===== Available records =====

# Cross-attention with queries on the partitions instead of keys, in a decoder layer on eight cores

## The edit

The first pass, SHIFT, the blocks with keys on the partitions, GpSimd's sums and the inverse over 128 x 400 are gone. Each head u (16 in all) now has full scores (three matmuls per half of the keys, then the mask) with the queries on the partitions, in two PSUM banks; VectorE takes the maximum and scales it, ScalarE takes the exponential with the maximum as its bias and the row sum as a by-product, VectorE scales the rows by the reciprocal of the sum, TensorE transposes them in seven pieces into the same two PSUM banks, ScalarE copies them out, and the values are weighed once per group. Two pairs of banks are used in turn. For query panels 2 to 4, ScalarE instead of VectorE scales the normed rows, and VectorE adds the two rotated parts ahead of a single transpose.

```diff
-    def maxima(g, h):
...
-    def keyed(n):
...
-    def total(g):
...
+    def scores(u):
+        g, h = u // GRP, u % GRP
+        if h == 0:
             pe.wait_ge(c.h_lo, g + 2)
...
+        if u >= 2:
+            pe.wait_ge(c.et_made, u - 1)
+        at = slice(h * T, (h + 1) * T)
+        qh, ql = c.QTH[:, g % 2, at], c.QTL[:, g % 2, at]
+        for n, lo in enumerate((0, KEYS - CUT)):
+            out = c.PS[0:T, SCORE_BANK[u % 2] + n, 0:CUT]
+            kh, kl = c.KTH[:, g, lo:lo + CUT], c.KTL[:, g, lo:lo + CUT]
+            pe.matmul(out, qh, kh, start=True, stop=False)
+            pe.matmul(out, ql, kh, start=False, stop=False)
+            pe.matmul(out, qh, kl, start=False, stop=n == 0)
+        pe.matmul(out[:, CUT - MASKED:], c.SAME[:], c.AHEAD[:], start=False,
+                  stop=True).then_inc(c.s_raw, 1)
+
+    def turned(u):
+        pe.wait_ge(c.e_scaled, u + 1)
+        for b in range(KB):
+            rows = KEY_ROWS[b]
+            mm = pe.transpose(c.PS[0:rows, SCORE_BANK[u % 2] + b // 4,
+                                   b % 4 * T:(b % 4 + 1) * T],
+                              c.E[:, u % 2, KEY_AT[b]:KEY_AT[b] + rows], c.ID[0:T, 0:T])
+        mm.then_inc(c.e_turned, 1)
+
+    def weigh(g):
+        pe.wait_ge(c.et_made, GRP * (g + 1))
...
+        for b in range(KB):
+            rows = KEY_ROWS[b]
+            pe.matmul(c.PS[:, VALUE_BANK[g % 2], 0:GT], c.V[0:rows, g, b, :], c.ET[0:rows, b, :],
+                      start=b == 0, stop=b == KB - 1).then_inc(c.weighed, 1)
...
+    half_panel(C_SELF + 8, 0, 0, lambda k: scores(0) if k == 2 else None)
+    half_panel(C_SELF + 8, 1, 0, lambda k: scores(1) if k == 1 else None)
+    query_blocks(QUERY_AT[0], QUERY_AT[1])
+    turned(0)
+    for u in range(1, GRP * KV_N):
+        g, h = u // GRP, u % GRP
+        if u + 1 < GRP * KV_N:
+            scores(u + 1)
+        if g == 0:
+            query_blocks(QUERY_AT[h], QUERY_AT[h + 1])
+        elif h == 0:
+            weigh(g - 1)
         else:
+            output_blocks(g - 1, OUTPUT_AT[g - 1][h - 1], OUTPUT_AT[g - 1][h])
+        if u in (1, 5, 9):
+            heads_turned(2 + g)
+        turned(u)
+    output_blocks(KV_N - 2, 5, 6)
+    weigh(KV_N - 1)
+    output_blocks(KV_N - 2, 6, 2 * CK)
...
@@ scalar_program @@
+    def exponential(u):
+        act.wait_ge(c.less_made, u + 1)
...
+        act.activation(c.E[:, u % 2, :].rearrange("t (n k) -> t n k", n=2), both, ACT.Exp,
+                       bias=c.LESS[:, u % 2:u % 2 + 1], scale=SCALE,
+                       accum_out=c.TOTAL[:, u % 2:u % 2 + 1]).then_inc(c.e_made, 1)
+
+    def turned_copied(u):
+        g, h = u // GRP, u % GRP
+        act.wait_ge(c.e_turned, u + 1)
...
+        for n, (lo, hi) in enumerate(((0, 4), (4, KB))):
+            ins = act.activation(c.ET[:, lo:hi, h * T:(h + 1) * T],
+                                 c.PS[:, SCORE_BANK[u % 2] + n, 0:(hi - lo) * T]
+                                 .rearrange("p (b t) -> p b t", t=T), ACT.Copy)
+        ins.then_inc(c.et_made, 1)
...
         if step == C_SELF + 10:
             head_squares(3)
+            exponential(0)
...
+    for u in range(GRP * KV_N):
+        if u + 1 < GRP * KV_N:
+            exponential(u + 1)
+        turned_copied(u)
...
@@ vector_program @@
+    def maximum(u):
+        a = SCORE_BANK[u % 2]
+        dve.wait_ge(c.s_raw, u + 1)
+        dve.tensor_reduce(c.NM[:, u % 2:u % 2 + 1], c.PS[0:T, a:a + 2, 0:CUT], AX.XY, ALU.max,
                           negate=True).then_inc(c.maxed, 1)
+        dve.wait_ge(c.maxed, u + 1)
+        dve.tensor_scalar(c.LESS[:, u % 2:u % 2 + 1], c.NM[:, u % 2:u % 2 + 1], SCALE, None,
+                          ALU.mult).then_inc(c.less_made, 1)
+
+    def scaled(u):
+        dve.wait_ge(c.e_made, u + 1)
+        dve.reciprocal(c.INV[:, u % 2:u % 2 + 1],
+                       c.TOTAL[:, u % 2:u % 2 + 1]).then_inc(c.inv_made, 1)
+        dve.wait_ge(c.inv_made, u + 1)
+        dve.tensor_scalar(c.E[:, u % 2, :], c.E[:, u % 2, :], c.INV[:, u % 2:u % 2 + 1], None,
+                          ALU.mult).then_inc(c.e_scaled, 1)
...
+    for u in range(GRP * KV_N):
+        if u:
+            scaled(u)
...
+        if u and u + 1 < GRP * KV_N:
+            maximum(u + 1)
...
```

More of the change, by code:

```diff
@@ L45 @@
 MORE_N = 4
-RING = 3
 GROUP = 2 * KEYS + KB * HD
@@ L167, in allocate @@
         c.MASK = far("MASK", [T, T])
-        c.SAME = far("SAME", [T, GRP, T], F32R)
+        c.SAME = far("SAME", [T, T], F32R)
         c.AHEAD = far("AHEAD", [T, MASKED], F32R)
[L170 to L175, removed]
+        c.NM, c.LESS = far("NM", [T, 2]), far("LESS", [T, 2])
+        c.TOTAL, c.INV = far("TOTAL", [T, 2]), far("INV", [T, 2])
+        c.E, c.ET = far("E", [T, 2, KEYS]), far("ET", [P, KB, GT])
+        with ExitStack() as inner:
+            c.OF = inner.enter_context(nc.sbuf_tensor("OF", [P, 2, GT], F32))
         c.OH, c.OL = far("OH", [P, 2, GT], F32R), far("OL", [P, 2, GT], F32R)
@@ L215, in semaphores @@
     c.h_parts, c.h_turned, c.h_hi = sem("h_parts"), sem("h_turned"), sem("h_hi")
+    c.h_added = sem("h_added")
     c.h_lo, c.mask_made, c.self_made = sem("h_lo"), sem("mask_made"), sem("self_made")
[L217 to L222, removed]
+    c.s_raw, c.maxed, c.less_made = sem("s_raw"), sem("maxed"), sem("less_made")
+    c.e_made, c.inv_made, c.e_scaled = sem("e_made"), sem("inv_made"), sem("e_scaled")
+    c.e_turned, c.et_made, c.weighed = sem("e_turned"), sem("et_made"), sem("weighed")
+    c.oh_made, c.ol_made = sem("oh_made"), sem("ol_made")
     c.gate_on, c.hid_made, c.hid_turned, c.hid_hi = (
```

=====

Description of the task: Once more, set down the full listing, verbatim.

Solution to the exercise:
# Cross-attention with queries on the partitions instead of keys, in a decoder layer on eight cores

## The edit

The first pass, SHIFT, the blocks with keys on the partitions, GpSimd's sums and the inverse over 128 x 400 are gone. Each head u (16 in all) now has full scores (three matmuls per half of the keys, then the mask) with the queries on the partitions, in two PSUM banks; VectorE takes the maximum and scales it, ScalarE takes the exponential with the maximum as its bias and the row sum as a by-product, VectorE scales the rows by the reciprocal of the sum, TensorE transposes them in seven pieces into the same two PSUM banks, ScalarE copies them out, and the values are weighed once per group. Two pairs of banks are used in turn. For query panels 2 to 4, ScalarE instead of VectorE scales the normed rows, and VectorE adds the two rotated parts ahead of a single transpose.

```diff
-    def maxima(g, h):
...
-    def keyed(n):
...
-    def total(g):
...
+    def scores(u):
+        g, h = u // GRP, u % GRP
+        if h == 0:
             pe.wait_ge(c.h_lo, g + 2)
...
+        if u >= 2:
+            pe.wait_ge(c.et_made, u - 1)
+        at = slice(h * T, (h + 1) * T)
+        qh, ql = c.QTH[:, g % 2, at], c.QTL[:, g % 2, at]
+        for n, lo in enumerate((0, KEYS - CUT)):
+            out = c.PS[0:T, SCORE_BANK[u % 2] + n, 0:CUT]
+            kh, kl = c.KTH[:, g, lo:lo + CUT], c.KTL[:, g, lo:lo + CUT]
+            pe.matmul(out, qh, kh, start=True, stop=False)
+            pe.matmul(out, ql, kh, start=False, stop=False)
+            pe.matmul(out, qh, kl, start=False, stop=n == 0)
+        pe.matmul(out[:, CUT - MASKED:], c.SAME[:], c.AHEAD[:], start=False,
+                  stop=True).then_inc(c.s_raw, 1)
+
+    def turned(u):
+        pe.wait_ge(c.e_scaled, u + 1)
+        for b in range(KB):
+            rows = KEY_ROWS[b]
+            mm = pe.transpose(c.PS[0:rows, SCORE_BANK[u % 2] + b // 4,
+                                   b % 4 * T:(b % 4 + 1) * T],
+                              c.E[:, u % 2, KEY_AT[b]:KEY_AT[b] + rows], c.ID[0:T, 0:T])
+        mm.then_inc(c.e_turned, 1)
+
+    def weigh(g):
+        pe.wait_ge(c.et_made, GRP * (g + 1))
...
+        for b in range(KB):
+            rows = KEY_ROWS[b]
+            pe.matmul(c.PS[:, VALUE_BANK[g % 2], 0:GT], c.V[0:rows, g, b, :], c.ET[0:rows, b, :],
+                      start=b == 0, stop=b == KB - 1).then_inc(c.weighed, 1)
...
+    half_panel(C_SELF + 8, 0, 0, lambda k: scores(0) if k == 2 else None)
+    half_panel(C_SELF + 8, 1, 0, lambda k: scores(1) if k == 1 else None)
+    query_blocks(QUERY_AT[0], QUERY_AT[1])
+    turned(0)
+    for u in range(1, GRP * KV_N):
+        g, h = u // GRP, u % GRP
+        if u + 1 < GRP * KV_N:
+            scores(u + 1)
+        if g == 0:
+            query_blocks(QUERY_AT[h], QUERY_AT[h + 1])
+        elif h == 0:
+            weigh(g - 1)
         else:
+            output_blocks(g - 1, OUTPUT_AT[g - 1][h - 1], OUTPUT_AT[g - 1][h])
+        if u in (1, 5, 9):
+            heads_turned(2 + g)
+        turned(u)
+    output_blocks(KV_N - 2, 5, 6)
+    weigh(KV_N - 1)
+    output_blocks(KV_N - 2, 6, 2 * CK)
...
@@ scalar_program @@
+    def exponential(u):
+        act.wait_ge(c.less_made, u + 1)
...
+        act.activation(c.E[:, u % 2, :].rearrange("t (n k) -> t n k", n=2), both, ACT.Exp,
+                       bias=c.LESS[:, u % 2:u % 2 + 1], scale=SCALE,
+                       accum_out=c.TOTAL[:, u % 2:u % 2 + 1]).then_inc(c.e_made, 1)
+
+    def turned_copied(u):
+        g, h = u // GRP, u % GRP
+        act.wait_ge(c.e_turned, u + 1)
...
+        for n, (lo, hi) in enumerate(((0, 4), (4, KB))):
+            ins = act.activation(c.ET[:, lo:hi, h * T:(h + 1) * T],
+                                 c.PS[:, SCORE_BANK[u % 2] + n, 0:(hi - lo) * T]
+                                 .rearrange("p (b t) -> p b t", t=T), ACT.Copy)
+        ins.then_inc(c.et_made, 1)
...
         if step == C_SELF + 10:
             head_squares(3)
+            exponential(0)
...
+    for u in range(GRP * KV_N):
+        if u + 1 < GRP * KV_N:
+            exponential(u + 1)
+        turned_copied(u)
...
@@ vector_program @@
+    def maximum(u):
+        a = SCORE_BANK[u % 2]
+        dve.wait_ge(c.s_raw, u + 1)
+        dve.tensor_reduce(c.NM[:, u % 2:u % 2 + 1], c.PS[0:T, a:a + 2, 0:CUT], AX.XY, ALU.max,
                           negate=True).then_inc(c.maxed, 1)
+        dve.wait_ge(c.maxed, u + 1)
+        dve.tensor_scalar(c.LESS[:, u % 2:u % 2 + 1], c.NM[:, u % 2:u % 2 + 1], SCALE, None,
+                          ALU.mult).then_inc(c.less_made, 1)
+
+    def scaled(u):
+        dve.wait_ge(c.e_made, u + 1)
+        dve.reciprocal(c.INV[:, u % 2:u % 2 + 1],
+                       c.TOTAL[:, u % 2:u % 2 + 1]).then_inc(c.inv_made, 1)
+        dve.wait_ge(c.inv_made, u + 1)
+        dve.tensor_scalar(c.E[:, u % 2, :], c.E[:, u % 2, :], c.INV[:, u % 2:u % 2 + 1], None,
+                          ALU.mult).then_inc(c.e_scaled, 1)
...
+    for u in range(GRP * KV_N):
+        if u:
+            scaled(u)
...
+        if u and u + 1 < GRP * KV_N:
+            maximum(u + 1)
...
```

More of the change, by code:

```diff
@@ L45 @@
 MORE_N = 4
-RING = 3
 GROUP = 2 * KEYS + KB * HD
@@ L167, in allocate @@
         c.MASK = far("MASK", [T, T])
-        c.SAME = far("SAME", [T, GRP, T], F32R)
+        c.SAME = far("SAME", [T, T], F32R)
         c.AHEAD = far("AHEAD", [T, MASKED], F32R)
[L170 to L175, removed]
+        c.NM, c.LESS = far("NM", [T, 2]), far("LESS", [T, 2])
+        c.TOTAL, c.INV = far("TOTAL", [T, 2]), far("INV", [T, 2])
+        c.E, c.ET = far("E", [T, 2, KEYS]), far("ET", [P, KB, GT])
+        with ExitStack() as inner:
+            c.OF = inner.enter_context(nc.sbuf_tensor("OF", [P, 2, GT], F32))
         c.OH, c.OL = far("OH", [P, 2, GT], F32R), far("OL", [P, 2, GT], F32R)
@@ L215, in semaphores @@
     c.h_parts, c.h_turned, c.h_hi = sem("h_parts"), sem("h_turned"), sem("h_hi")
+    c.h_added = sem("h_added")
     c.h_lo, c.mask_made, c.self_made = sem("h_lo"), sem("mask_made"), sem("self_made")
[L217 to L222, removed]
+    c.s_raw, c.maxed, c.less_made = sem("s_raw"), sem("maxed"), sem("less_made")
+    c.e_made, c.inv_made, c.e_scaled = sem("e_made"), sem("inv_made"), sem("e_scaled")
+    c.e_turned, c.et_made, c.weighed = sem("e_turned"), sem("et_made"), sem("weighed")
+    c.oh_made, c.ol_made = sem("oh_made"), sem("ol_made")
     c.gate_on, c.hid_made, c.hid_turned, c.hid_hi = (
```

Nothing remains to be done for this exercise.